Let $n$ and $m$ be integers such that $5$ divides $1+2n^2+3m^2.$ Then show that $5$ divides $n^2-1.$ 
Let $n$ and $m$ be integers such that $5$ divides $1+2n^2+3m^2.$ Then show that $5$ divides $n^2-1.$

$\textbf{My attempts} :$
From the condition, we can write $$1+2n^2+3m^2\equiv 0(\mod 5)\tag 1$$
Now, since $5$ is prime so by Fermat's little theorem, we can write $$n^4\equiv 1(\mod 5)\quad\text{and} \quad m^4\equiv 1(\mod 5).$$
So, we get $n^4-m^4\equiv 0(\mod 5)$.
Since $5$ prime so, either $5|(m^2+n^2)$ or $5|(m^2-n^2).$
Now if $5|(m^2+n^2)$ then from $(1)$ we get $$1-n^2+3n^2+3m^2\equiv 0(\mod 5)$$ So, we are done.

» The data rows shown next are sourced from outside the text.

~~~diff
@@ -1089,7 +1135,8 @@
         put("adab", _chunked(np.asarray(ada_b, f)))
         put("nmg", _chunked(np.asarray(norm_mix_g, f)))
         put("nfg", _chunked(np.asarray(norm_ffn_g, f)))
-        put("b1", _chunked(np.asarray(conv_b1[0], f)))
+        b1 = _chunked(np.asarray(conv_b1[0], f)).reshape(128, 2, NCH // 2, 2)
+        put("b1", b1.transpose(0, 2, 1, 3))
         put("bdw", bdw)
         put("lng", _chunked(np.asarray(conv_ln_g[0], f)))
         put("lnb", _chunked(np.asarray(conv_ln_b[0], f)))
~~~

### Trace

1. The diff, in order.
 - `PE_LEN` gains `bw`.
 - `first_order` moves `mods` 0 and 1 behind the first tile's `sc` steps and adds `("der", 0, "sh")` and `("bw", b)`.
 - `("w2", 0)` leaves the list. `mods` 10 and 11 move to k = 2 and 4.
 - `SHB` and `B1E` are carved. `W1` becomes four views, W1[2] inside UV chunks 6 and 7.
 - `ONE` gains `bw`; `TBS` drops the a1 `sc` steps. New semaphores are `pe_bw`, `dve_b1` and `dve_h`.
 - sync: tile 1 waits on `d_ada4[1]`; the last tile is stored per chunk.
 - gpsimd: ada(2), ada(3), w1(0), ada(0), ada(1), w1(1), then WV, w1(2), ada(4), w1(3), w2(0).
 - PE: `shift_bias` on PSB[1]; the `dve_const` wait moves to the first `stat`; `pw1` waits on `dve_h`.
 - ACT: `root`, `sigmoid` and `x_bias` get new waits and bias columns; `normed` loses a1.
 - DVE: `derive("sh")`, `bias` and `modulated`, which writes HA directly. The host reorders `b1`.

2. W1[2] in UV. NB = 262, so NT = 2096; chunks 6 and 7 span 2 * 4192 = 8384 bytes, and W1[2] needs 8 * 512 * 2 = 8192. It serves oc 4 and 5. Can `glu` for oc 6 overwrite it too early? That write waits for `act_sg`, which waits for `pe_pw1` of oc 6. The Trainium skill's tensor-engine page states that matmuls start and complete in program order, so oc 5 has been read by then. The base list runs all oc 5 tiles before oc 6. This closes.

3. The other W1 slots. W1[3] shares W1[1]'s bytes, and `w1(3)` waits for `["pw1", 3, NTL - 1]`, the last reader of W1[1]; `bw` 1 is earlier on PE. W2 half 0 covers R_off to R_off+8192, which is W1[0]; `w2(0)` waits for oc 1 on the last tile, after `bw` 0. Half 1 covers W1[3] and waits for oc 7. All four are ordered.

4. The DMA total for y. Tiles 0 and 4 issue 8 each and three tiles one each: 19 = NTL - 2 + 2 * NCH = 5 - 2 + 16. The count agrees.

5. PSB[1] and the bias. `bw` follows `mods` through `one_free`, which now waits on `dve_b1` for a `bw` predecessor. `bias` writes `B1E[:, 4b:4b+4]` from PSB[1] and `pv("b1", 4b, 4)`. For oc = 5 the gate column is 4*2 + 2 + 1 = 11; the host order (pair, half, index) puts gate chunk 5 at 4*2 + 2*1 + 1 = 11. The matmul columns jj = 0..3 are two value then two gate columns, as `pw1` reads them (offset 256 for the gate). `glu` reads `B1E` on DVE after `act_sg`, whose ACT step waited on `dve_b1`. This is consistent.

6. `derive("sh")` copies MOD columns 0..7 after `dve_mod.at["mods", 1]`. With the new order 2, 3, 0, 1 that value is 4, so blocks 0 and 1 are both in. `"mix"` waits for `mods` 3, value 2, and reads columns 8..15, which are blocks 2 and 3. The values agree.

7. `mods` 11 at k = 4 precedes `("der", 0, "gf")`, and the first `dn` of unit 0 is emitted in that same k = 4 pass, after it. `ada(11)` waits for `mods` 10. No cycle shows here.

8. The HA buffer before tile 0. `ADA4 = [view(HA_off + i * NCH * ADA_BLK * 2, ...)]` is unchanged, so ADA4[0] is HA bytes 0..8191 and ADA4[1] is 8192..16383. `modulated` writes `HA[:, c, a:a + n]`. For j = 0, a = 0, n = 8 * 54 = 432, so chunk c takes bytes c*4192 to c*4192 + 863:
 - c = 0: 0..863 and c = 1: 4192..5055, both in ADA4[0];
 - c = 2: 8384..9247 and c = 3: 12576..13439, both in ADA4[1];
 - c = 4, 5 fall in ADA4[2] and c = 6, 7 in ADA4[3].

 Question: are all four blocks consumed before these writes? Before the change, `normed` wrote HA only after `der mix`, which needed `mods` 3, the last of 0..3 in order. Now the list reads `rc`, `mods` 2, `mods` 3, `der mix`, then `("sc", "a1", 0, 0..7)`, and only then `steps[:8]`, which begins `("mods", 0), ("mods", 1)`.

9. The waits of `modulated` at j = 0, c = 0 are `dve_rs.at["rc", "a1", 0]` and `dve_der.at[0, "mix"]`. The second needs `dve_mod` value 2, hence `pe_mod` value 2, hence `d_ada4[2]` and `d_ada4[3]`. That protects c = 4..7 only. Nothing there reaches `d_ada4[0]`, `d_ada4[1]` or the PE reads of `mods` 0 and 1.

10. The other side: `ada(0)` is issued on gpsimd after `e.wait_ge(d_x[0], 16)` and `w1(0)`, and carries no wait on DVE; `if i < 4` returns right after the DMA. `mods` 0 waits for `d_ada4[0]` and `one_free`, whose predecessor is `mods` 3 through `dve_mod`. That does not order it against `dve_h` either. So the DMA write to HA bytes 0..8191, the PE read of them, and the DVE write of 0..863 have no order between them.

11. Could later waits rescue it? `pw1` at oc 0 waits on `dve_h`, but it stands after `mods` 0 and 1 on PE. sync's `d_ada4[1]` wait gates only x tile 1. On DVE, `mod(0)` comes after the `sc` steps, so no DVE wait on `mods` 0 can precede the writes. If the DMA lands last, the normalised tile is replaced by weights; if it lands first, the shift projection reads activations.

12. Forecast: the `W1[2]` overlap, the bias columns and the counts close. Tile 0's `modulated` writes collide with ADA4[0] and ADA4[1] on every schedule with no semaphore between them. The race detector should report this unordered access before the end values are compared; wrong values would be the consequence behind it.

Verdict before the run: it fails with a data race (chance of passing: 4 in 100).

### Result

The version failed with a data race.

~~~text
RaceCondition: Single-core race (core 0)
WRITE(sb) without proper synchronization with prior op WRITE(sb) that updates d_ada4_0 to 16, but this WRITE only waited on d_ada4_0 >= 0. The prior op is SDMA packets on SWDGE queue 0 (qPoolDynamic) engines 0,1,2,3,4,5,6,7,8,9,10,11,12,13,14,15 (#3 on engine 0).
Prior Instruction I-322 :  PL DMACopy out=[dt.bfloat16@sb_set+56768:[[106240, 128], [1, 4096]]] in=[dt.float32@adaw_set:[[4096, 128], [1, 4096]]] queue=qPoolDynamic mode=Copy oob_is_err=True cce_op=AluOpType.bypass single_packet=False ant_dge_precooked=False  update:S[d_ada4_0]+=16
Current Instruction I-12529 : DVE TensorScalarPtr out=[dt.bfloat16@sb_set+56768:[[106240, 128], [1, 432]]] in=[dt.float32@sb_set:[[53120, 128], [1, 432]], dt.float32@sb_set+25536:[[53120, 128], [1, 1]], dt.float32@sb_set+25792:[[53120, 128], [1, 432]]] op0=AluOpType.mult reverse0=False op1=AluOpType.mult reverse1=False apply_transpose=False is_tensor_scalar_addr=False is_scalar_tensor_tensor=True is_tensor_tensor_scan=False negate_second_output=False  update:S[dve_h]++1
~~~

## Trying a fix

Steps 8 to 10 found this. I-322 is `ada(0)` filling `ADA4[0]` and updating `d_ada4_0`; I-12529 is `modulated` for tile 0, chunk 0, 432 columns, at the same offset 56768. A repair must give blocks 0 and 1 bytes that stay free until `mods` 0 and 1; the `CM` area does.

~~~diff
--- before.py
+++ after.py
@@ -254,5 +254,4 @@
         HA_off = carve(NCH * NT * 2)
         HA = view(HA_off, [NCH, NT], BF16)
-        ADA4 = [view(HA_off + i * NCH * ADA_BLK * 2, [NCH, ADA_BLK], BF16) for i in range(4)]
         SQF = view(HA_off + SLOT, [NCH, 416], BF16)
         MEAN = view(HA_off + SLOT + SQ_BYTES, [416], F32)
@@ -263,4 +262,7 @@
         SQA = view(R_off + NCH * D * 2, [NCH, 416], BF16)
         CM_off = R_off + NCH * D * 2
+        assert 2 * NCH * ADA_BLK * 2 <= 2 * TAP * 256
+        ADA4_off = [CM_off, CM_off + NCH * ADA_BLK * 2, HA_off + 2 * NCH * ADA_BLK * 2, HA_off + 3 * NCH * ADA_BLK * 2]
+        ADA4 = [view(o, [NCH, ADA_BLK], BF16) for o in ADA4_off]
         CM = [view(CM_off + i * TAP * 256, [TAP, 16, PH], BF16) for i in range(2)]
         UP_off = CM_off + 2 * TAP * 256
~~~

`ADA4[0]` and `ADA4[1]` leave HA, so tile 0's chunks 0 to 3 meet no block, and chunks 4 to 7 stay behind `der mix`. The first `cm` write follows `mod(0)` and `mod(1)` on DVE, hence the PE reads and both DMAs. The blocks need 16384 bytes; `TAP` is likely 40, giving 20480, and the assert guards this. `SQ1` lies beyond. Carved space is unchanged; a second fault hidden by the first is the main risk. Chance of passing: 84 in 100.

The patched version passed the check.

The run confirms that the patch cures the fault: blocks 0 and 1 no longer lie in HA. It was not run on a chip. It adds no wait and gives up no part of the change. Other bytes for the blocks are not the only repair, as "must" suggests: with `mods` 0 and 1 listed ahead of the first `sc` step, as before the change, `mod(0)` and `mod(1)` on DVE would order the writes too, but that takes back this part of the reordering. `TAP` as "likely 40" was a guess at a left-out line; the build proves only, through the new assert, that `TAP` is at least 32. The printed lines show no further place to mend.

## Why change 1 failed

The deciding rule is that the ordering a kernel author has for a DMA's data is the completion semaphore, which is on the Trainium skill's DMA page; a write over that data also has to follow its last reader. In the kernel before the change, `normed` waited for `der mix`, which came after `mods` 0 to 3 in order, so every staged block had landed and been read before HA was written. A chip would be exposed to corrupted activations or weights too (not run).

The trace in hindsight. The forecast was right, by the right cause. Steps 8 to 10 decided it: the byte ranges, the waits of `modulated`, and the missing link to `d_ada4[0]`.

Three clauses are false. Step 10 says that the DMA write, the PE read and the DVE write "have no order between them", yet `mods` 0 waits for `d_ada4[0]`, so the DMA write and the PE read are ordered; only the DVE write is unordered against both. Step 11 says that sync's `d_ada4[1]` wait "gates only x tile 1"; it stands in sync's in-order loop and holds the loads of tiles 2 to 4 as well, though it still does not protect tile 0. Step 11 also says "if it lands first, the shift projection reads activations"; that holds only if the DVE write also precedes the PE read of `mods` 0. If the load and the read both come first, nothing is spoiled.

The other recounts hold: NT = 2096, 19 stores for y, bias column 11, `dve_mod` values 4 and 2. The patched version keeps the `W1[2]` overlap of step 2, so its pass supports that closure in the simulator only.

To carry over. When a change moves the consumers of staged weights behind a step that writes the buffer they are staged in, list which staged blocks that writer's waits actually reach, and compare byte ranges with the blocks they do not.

Now, if $5|(m^2-n^2)$ then from $(1)$ we get $$1+5n^2-3n^2+3m^2\equiv 0(\mod 5).$$ So, we shall arrive at a contradiction that $1\equiv 0(\mod 5).$
In this way, I have tried to solve this problem. I will be highly obliged if you kindly check this or correct me.
Thanks in advance.
 A: squares are $0,1,4 \pmod 5$   so $3m^2 \equiv 0,3,2 \pmod 5,$ next $1+3m^2 \equiv 1,4,3 \pmod 5$ Finally
$$ -(1+3m^2)  \equiv 4,1,2 \pmod 5 \; , \; \;  $$
$$  2 n^2 \equiv 0,2,3 \pmod 5 $$
The overlap of these two lists, $4,1,2$  and $0,2,3$  is the single possibility $2.$  That is, we need $2n^2 \equiv 2 \pmod 5$ and $n^2 \equiv 1 \pmod 5$
A: You can make it a bit easier. The cool thing working $\mod 5$ is that squares are always $\equiv 0$ or $\equiv \pm 1$ (you see this by just entering all possibilities). If you know that
$$
1+2n^2+3m^2 \equiv 0 \mod 5
$$
test out the possibilities of $n,m \mod 5$ to see what works:
\begin{align}
n^2\equiv 0, m^2\equiv 0 \Rightarrow 1+2n^2+3m^2\equiv 1 \not\equiv 0 \\
n^2\equiv 1, m^2\equiv 0 \Rightarrow 1+2n^2+3m^2\equiv 3 \not\equiv 0 \\
n^2\equiv -1, m^2\equiv 0 \Rightarrow 1+2n^2+3m^2\equiv -1 \not\equiv 0 \\ \\
n^2\equiv 0, m^2\equiv 1 \Rightarrow 1+2n^2+3m^2\equiv 4 \not\equiv 0 \\
n^2\equiv 1, m^2\equiv 1 \Rightarrow 1+2n^2+3m^2\equiv 6 \not\equiv 0 \\
n^2\equiv -1, m^2\equiv 1 \Rightarrow 1+2n^2+3m^2\equiv 2 \not\equiv 0 \\ \\
n^2\equiv 0, m^2\equiv -1 \Rightarrow 1+2n^2+3m^2\equiv -2 \not\equiv 0 \\
n^2\equiv 1, m^2\equiv -1 \Rightarrow 1+2n^2+3m^2\equiv 0 \\
n^2\equiv -1, m^2\equiv -1 \Rightarrow 1+2n^2+3m^2\equiv -4\not\equiv 0 \\
\end{align}
By the table above you (you could also get this by systematic thinking without trying out all possibilities), you see that $n^2\equiv 1$ which means that $n^2-1\equiv 0 \mod 5$, so $n^2-1$ is divisible by $5$ if $1+2n^2+3m^2$ is (and in that case you also know that $m^2+1$ is divisible by $5$ as well)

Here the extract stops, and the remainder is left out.